Furia na noite o vento

Cleonice Berardinelli: Furia, não preciso botar o acento porque é um verbo que ele [Fernando Pessoa] inventou. E esse poeminha, esse poema é um mimo porque é o poema em que ele define o que a poesia é. Eu “estou preso ao meu pensamento como o vento preso ao ar”. Como é que o vento está preso ao ar? Porque é feito de ar. Eu sou o pensamento.

Maria Bethânia: Que coisa linda isso!

Cleonice Berardinelli: Não é? é lindo. 

Maria Bethânia: Isso é maravilhoso!

Cleonice Berardinelli: Também gosto muito dele.

Maria Bethânia: Agora, traduz ele completamente, não é?

Cleonice Berardinelli: Exatamente.

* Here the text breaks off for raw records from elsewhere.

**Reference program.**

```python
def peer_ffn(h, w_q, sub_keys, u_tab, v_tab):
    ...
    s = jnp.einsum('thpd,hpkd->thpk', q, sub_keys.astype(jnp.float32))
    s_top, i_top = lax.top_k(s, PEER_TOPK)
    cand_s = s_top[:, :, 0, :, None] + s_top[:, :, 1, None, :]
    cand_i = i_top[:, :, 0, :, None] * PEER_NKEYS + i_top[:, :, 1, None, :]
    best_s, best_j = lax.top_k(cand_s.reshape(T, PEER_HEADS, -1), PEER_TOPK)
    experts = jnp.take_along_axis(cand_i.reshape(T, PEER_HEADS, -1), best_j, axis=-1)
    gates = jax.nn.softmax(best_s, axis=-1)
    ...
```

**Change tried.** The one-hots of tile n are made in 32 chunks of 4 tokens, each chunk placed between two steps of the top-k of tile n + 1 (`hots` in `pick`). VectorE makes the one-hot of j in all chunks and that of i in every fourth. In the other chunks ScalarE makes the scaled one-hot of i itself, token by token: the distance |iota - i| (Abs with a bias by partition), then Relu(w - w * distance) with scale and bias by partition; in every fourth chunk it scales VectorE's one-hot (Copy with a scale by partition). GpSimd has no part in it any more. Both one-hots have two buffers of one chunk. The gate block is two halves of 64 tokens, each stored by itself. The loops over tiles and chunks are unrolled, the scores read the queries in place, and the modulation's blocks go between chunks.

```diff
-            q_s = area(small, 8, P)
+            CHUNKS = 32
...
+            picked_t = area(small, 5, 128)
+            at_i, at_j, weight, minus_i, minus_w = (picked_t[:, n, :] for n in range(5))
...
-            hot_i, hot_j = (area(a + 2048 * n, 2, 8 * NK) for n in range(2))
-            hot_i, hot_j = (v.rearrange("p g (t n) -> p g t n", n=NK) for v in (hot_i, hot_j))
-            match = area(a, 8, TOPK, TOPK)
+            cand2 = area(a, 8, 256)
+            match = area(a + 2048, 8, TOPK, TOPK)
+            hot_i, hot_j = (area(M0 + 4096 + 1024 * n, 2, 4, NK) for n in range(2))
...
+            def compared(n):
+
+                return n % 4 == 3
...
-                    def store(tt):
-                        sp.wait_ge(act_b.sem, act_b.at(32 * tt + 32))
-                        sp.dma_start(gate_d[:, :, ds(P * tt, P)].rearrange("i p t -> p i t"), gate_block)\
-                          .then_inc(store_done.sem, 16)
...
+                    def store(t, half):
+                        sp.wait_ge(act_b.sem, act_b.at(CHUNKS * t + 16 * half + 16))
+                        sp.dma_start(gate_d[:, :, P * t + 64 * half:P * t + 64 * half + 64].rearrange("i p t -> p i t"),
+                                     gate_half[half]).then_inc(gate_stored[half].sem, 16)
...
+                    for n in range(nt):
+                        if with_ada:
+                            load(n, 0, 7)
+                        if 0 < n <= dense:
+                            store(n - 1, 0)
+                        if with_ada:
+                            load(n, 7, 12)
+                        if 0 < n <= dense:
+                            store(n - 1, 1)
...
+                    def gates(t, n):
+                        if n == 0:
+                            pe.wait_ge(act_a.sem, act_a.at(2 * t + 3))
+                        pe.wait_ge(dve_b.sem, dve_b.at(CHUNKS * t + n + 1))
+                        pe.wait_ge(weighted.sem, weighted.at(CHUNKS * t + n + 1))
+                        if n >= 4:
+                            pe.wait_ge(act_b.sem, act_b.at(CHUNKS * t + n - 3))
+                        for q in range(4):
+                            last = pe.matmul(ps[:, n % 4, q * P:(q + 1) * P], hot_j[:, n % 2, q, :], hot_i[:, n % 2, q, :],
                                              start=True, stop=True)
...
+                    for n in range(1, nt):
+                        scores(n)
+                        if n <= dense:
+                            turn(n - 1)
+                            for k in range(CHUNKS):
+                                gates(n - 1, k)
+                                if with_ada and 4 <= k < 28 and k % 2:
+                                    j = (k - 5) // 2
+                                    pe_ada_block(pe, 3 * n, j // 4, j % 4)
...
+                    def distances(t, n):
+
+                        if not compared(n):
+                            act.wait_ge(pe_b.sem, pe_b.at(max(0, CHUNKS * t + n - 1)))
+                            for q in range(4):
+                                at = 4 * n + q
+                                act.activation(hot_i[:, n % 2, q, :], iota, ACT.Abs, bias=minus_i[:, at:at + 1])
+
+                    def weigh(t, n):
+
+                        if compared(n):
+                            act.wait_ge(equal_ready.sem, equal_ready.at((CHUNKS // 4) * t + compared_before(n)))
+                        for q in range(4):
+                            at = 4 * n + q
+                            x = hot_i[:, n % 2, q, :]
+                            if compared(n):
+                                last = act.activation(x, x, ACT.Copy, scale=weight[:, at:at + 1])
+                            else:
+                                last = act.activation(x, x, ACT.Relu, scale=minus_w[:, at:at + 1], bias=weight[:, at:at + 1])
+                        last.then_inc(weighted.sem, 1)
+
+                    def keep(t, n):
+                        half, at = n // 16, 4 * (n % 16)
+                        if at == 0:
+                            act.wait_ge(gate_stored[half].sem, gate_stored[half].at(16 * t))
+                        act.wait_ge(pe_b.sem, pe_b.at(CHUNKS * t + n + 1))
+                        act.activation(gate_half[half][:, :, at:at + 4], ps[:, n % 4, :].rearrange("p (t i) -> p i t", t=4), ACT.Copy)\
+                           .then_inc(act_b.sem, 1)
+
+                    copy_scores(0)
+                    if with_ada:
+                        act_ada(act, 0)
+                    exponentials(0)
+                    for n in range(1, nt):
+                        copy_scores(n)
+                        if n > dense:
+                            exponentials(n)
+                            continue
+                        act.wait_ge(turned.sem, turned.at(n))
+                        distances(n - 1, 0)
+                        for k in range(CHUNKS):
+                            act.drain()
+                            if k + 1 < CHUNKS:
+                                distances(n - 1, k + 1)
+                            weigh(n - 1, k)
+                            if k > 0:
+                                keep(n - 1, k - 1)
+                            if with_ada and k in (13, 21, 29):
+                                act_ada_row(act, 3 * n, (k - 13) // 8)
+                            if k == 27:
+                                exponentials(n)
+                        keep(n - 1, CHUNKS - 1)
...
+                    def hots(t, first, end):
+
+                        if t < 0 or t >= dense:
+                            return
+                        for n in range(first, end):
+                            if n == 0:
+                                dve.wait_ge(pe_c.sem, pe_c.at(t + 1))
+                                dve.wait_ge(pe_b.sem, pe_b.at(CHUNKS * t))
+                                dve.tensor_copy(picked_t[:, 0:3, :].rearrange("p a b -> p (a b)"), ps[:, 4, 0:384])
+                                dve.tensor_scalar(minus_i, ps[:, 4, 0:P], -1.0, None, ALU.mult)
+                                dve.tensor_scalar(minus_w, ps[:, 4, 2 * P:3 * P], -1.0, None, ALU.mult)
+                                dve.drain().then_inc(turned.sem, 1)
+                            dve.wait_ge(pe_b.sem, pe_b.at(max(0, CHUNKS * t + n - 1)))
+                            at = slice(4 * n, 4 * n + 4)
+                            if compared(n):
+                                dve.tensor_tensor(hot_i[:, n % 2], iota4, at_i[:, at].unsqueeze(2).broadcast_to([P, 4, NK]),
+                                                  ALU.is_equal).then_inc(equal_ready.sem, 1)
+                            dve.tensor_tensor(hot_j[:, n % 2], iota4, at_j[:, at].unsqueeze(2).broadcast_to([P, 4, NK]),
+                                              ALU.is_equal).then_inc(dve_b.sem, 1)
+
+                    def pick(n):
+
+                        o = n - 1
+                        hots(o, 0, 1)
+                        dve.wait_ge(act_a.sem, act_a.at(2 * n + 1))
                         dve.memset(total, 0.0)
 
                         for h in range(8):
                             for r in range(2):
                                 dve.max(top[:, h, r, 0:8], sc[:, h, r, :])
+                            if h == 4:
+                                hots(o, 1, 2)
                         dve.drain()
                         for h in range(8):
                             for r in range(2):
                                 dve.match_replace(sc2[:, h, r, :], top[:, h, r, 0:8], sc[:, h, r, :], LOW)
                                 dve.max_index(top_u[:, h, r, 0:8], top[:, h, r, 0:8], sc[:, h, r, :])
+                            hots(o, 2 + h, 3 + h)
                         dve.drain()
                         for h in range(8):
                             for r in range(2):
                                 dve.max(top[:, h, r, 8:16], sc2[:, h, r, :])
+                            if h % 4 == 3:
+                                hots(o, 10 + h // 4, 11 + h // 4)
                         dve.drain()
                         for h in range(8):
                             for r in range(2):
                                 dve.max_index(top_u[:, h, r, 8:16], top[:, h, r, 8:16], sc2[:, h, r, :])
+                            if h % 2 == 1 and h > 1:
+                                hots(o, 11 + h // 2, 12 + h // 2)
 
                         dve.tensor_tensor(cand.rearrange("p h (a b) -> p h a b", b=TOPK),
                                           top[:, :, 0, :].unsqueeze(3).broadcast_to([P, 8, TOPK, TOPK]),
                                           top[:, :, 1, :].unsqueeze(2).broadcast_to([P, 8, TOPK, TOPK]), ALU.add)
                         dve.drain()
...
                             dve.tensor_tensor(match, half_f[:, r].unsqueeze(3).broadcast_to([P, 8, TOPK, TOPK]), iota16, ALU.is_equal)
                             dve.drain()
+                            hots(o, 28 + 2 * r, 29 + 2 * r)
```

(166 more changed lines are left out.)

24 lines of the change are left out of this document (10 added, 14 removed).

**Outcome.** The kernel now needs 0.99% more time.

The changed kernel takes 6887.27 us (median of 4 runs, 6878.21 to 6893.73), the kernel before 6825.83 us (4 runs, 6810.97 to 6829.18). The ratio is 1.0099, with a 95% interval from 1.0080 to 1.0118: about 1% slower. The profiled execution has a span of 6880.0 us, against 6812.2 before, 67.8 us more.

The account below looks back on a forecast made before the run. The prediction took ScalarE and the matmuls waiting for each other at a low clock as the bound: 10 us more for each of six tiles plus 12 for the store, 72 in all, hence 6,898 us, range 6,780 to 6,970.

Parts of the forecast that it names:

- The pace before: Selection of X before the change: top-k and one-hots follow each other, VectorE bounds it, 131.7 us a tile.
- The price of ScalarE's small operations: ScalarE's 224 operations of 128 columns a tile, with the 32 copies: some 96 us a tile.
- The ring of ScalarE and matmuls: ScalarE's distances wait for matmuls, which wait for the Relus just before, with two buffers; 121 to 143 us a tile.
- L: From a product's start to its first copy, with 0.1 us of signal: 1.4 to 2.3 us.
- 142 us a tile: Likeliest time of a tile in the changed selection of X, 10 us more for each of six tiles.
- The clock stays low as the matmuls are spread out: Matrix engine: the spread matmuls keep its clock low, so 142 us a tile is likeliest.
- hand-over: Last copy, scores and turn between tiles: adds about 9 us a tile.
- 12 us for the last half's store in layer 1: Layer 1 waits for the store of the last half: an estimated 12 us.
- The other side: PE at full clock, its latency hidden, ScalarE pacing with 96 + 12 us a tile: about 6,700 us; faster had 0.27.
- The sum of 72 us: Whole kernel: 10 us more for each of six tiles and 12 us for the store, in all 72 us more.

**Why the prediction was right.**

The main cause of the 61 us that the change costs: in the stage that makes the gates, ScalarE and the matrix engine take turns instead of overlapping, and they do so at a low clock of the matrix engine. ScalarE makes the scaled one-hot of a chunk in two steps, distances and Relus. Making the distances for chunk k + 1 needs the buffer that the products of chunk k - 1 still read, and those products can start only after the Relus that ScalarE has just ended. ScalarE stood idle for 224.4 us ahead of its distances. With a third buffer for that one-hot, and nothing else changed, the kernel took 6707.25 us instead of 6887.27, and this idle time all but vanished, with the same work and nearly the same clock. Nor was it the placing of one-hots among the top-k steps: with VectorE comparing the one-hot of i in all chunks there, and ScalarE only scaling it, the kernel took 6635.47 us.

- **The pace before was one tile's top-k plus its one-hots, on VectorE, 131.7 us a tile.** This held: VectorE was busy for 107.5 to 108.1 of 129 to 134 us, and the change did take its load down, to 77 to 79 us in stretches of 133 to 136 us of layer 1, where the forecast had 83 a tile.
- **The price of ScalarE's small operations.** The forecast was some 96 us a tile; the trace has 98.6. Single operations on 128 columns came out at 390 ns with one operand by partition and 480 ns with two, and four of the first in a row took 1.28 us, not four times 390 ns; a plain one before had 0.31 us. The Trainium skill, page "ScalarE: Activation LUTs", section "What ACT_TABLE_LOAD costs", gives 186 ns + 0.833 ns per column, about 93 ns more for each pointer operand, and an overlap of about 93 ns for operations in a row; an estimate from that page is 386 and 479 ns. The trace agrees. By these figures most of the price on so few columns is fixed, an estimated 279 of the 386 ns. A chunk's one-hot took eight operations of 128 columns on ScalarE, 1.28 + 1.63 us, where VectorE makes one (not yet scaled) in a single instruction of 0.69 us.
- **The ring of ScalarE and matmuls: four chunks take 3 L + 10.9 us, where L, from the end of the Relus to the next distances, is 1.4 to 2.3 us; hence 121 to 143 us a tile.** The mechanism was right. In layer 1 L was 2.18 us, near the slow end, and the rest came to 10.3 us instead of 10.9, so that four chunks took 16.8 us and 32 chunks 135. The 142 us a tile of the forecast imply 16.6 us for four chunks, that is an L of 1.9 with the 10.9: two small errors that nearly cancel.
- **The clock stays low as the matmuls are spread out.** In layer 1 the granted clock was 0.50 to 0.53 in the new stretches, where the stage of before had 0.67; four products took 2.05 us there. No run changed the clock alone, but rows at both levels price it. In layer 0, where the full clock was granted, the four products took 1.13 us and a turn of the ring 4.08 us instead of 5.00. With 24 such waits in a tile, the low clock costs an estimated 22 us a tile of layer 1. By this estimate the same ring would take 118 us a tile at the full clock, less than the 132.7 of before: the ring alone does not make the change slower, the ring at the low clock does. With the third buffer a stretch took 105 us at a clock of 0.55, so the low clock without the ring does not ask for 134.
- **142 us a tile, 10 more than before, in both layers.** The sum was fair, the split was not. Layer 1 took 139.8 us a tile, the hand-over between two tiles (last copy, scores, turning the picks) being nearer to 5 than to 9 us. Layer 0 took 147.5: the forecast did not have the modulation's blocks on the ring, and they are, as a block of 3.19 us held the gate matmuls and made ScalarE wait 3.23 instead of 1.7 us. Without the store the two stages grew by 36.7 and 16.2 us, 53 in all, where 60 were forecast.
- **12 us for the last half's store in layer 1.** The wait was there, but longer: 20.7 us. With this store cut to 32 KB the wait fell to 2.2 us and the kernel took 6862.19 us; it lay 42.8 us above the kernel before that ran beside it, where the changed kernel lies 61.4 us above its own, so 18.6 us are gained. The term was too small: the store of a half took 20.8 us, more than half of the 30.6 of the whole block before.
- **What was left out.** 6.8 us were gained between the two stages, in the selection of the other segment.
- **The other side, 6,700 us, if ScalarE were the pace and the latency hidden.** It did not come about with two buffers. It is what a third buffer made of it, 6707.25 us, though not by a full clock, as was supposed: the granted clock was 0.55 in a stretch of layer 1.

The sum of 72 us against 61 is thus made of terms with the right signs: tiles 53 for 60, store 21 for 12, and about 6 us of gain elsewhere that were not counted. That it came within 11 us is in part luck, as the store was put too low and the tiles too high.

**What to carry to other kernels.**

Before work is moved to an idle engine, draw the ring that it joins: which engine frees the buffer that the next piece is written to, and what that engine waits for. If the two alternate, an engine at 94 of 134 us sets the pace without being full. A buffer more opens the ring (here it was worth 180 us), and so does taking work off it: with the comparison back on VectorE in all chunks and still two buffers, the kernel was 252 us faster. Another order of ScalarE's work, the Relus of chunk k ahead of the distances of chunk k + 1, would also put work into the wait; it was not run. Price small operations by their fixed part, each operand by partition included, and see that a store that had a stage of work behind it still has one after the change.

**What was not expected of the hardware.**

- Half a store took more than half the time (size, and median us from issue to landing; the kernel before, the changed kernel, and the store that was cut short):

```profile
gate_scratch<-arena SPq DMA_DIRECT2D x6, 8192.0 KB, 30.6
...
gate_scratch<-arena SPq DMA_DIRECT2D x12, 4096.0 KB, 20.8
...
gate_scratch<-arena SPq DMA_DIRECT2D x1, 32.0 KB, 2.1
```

É uma regra de três. Isto está para isto, assim como isso está para isso. E isto aqui sou eu, como o vento preso ao ar. Eu, como o vento preso ao ar. Não pode estar mais preso do que o vento ao ar. É o ar, o próprio ar em movimento. Eu sou o pensamento em movimento. 

 

Fernando Pessoa

23-5-1932

 

Furia na noite o vento

Num grande som de alongar.

Não há no meu pensamento

Senão não poder parar.

 

Parece que a alma tem

Treva onde sopre a crescer

Uma loucura que vem

De querer compreender.

 

Raiva nas trevas o vento

Sem se poder libertar.

Estou preso ao meu pensamento

Como o vento preso ao ar. 

 

 

………………………………………………………………………………………

 

Fontes:

 

1 O texto deste poema é baseado na edição Fernando Pessoa Antologia Poética (com organização, apresentação e ensaios de Cleonice Berardinelli, Rio de Janeiro: Casa da Palavra, 2012) e difere da edição da INCM * (conforme se pode ver na imagem do original abaixo).

* INCM: edição da Imprensa Nacional-Casa da Moeda, preparada por Ivo Castro e outros membros da Equipa Pessoa, para os poemas escritos a partir de 1915 e “não publicados em vida do poeta”.

 

2 CD (o vento lá fora) um filme de Marcio Debellian, realização Quitanda 2014, coprodução Sesc São Paulo, gravado e mixado por Fernando Prado nos estúdios Biscoito Fino, 2014.